Nicolae Corneanu (/ro/; 21 November 1923 – 28 September 2014) was a Romanian metropolitan bishop of the Romanian Orthodox Church who led the Metropolis of Banat from 1962 until his death in 2014.

Corneanu was born in Caransebeș. In 1992, he was elected an honorary member of the Romanian Academy. He died in Timișoara, aged 90.

==Honours==
===National honours===
- Romanian Royal Family: 34th Knight of the Royal Decoration of the Cross of the Romanian Royal House
- Romanian Republic: Grand Cross of the Order of the Star of Romania
- Romanian Republic: Grand Cross of the National Order of Merit
- Romanian People's Republic: Order of the Star of the Romanian People's Republic, 2nd class

== Controversies ==
In the early 1990s, the Orthodox Archbishop of Timișoara, Nicolae Corneanu, returned approximately 50 churches, including the cathedral in Lugoj, to the Greek Catholic Church. However, due to his actions, the Orthodox Holy Synod marginalized Archbishop Corneanu, and his fellow clergymen criticized him.
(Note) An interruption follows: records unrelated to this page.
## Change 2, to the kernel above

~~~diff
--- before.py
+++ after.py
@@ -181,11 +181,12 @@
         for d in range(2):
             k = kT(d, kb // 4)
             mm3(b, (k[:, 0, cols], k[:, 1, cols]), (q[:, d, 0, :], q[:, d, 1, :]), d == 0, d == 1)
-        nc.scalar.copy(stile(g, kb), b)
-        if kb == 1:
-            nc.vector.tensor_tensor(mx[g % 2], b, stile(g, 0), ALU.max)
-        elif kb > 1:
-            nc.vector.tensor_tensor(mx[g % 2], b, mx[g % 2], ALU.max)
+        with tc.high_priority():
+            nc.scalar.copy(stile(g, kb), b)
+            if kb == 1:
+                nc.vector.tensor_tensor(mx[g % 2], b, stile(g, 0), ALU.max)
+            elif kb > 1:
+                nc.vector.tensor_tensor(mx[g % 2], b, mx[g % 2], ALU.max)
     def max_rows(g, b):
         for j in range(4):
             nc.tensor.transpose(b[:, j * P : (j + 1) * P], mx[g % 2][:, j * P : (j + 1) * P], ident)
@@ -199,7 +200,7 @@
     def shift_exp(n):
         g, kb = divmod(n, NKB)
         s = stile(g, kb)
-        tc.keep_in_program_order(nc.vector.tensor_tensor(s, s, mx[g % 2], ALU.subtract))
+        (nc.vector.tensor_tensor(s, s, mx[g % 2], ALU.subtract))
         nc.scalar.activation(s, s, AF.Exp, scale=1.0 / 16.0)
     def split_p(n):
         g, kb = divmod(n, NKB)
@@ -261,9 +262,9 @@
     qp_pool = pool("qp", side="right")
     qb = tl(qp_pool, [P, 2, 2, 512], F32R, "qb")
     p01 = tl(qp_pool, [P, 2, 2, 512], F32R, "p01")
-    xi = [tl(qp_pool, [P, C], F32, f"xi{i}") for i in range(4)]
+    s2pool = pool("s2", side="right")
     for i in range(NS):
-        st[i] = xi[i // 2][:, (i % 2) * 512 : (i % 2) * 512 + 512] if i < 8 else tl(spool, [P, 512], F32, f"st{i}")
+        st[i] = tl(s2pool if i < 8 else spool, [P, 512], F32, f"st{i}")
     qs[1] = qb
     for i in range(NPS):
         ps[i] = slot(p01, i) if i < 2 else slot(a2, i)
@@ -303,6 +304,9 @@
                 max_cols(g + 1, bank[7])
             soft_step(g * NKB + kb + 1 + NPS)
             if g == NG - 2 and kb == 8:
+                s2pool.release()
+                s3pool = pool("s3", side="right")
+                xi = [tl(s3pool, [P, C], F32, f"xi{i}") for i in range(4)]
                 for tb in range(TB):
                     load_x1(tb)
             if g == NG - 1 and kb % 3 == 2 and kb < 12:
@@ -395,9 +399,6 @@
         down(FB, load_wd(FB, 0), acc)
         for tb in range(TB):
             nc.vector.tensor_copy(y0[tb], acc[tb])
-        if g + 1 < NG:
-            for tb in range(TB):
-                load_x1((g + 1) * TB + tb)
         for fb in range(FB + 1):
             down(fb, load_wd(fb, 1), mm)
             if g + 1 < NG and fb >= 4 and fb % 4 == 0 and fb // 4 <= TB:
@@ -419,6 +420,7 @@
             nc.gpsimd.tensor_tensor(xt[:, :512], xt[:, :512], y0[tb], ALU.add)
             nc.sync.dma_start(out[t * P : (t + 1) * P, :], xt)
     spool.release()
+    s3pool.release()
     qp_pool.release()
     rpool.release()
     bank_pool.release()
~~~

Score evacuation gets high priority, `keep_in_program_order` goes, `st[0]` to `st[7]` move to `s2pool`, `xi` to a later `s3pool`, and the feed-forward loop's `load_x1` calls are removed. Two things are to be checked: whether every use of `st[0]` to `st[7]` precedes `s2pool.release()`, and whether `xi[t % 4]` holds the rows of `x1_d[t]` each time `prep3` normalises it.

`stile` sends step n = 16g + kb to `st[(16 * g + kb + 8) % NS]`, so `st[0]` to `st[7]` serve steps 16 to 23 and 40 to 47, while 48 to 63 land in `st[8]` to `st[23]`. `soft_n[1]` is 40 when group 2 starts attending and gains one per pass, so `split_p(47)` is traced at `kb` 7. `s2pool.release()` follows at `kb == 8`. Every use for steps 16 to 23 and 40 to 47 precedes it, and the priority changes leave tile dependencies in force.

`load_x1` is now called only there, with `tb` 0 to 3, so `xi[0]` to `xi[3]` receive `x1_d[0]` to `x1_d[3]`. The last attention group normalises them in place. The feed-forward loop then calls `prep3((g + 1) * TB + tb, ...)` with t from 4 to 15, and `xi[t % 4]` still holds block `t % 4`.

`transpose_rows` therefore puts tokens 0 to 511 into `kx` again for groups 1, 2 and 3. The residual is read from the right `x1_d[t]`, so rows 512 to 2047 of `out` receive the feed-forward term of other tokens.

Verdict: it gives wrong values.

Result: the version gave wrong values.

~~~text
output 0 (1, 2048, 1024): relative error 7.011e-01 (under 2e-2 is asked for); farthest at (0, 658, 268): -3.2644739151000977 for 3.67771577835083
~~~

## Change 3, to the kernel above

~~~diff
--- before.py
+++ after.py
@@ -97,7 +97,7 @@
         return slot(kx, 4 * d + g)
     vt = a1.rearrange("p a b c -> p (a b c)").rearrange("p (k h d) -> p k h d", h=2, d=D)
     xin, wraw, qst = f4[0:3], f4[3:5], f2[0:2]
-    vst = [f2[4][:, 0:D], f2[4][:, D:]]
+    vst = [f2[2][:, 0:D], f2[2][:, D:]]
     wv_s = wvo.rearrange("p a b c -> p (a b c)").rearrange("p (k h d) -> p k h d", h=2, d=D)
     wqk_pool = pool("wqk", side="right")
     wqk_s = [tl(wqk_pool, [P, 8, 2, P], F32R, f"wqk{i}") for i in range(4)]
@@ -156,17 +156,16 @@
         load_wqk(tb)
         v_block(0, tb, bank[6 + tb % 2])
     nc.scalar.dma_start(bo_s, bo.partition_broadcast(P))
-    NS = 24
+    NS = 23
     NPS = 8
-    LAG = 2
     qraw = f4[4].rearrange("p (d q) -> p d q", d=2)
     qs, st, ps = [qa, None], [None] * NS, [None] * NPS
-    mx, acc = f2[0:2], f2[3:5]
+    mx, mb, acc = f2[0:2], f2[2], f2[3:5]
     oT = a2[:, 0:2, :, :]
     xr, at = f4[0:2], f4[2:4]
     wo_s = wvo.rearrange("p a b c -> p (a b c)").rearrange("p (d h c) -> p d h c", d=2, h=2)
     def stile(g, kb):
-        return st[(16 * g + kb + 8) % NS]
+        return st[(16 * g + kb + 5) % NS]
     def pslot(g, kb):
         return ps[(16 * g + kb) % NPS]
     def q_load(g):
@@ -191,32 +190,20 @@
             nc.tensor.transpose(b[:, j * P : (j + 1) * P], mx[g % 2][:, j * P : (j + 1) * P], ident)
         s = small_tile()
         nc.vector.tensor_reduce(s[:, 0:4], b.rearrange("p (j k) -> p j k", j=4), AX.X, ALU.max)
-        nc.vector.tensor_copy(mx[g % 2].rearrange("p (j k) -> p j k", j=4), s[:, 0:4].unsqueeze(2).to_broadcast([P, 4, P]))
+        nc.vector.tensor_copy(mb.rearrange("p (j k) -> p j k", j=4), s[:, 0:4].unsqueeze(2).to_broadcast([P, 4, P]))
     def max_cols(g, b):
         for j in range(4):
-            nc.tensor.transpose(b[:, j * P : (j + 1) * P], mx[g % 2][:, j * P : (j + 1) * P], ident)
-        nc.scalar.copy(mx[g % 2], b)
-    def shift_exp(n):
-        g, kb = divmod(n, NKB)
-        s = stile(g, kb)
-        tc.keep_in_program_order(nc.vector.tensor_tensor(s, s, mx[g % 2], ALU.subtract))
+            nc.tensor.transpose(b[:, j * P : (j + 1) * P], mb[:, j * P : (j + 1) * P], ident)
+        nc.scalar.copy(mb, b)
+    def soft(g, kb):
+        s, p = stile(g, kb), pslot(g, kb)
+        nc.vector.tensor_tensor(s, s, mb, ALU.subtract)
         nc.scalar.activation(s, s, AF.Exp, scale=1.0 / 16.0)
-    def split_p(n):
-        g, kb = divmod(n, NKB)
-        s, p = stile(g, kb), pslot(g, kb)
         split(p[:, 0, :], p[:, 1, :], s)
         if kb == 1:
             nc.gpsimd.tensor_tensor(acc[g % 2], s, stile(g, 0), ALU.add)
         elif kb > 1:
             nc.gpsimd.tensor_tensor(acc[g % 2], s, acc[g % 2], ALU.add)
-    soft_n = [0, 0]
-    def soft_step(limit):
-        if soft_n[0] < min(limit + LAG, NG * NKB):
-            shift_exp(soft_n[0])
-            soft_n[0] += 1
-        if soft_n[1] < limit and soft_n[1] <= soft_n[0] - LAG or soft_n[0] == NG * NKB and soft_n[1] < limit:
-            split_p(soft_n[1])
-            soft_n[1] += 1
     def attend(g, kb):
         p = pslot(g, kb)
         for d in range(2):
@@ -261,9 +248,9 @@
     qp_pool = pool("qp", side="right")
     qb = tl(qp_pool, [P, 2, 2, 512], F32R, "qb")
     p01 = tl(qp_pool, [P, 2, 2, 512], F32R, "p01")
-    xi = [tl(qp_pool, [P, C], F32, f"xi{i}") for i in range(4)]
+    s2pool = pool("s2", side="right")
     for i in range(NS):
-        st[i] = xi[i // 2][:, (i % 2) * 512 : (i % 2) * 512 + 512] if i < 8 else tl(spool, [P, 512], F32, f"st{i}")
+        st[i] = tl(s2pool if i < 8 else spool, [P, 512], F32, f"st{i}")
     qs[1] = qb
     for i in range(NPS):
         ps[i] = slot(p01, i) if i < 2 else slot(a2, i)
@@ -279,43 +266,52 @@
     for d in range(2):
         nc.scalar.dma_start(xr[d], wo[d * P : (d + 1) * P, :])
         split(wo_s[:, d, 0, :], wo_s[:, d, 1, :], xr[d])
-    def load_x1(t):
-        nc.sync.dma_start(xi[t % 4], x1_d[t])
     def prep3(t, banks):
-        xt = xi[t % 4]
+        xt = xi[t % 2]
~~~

Corneanu promoted unity between the Roman Catholic and the Eastern Orthodox Churches.
On May 25, 2008, during the consecration of the Queen of Peace parish church in Timișoara, he became the first Orthodox bishop after centuries to receive communion at a Catholic Liturgy. Metropolitan Nicolae shared the Eucharistic Chalice during the same Liturgy with two Catholic bishops, Romanian Byzantine Catholic Bishop Alexandru Mesian of Lugoj and Archbishop Francisco-Javier Lozano, the apostolic nuncio to Romania at that moment.

Two weeks later, on June 11, 2008, the event was met with hostility by Patriarch Kirill (at the moment Head of the Moscow Patriarchate, Department for External Church Relations Metropolitan Kirill).
Being under pressure from external ecclesiastic entities (most notable from Holy Mount Athos representatives and from the Head of the Moscow Patriarchate, Department for External Church Relations), the Holy Synod of the Romanian Orthodox Church gave in and chastised Metropolitan Nicolae.
On July 8–9, 2008 Patriarch Daniel convoked in Bucharest a special assembly of the Holy Synod of the Romanian Orthodox Church.
Under the counsel of the Holy Spirit, the majority of bishops decided to forgive Metropolitan Nicolae.
Patriarch Daniel concluded that:
"Through a sincere, deep theological dialogue, the dogmas that separate the Catholic Church from the Orthodox Church can be redefined".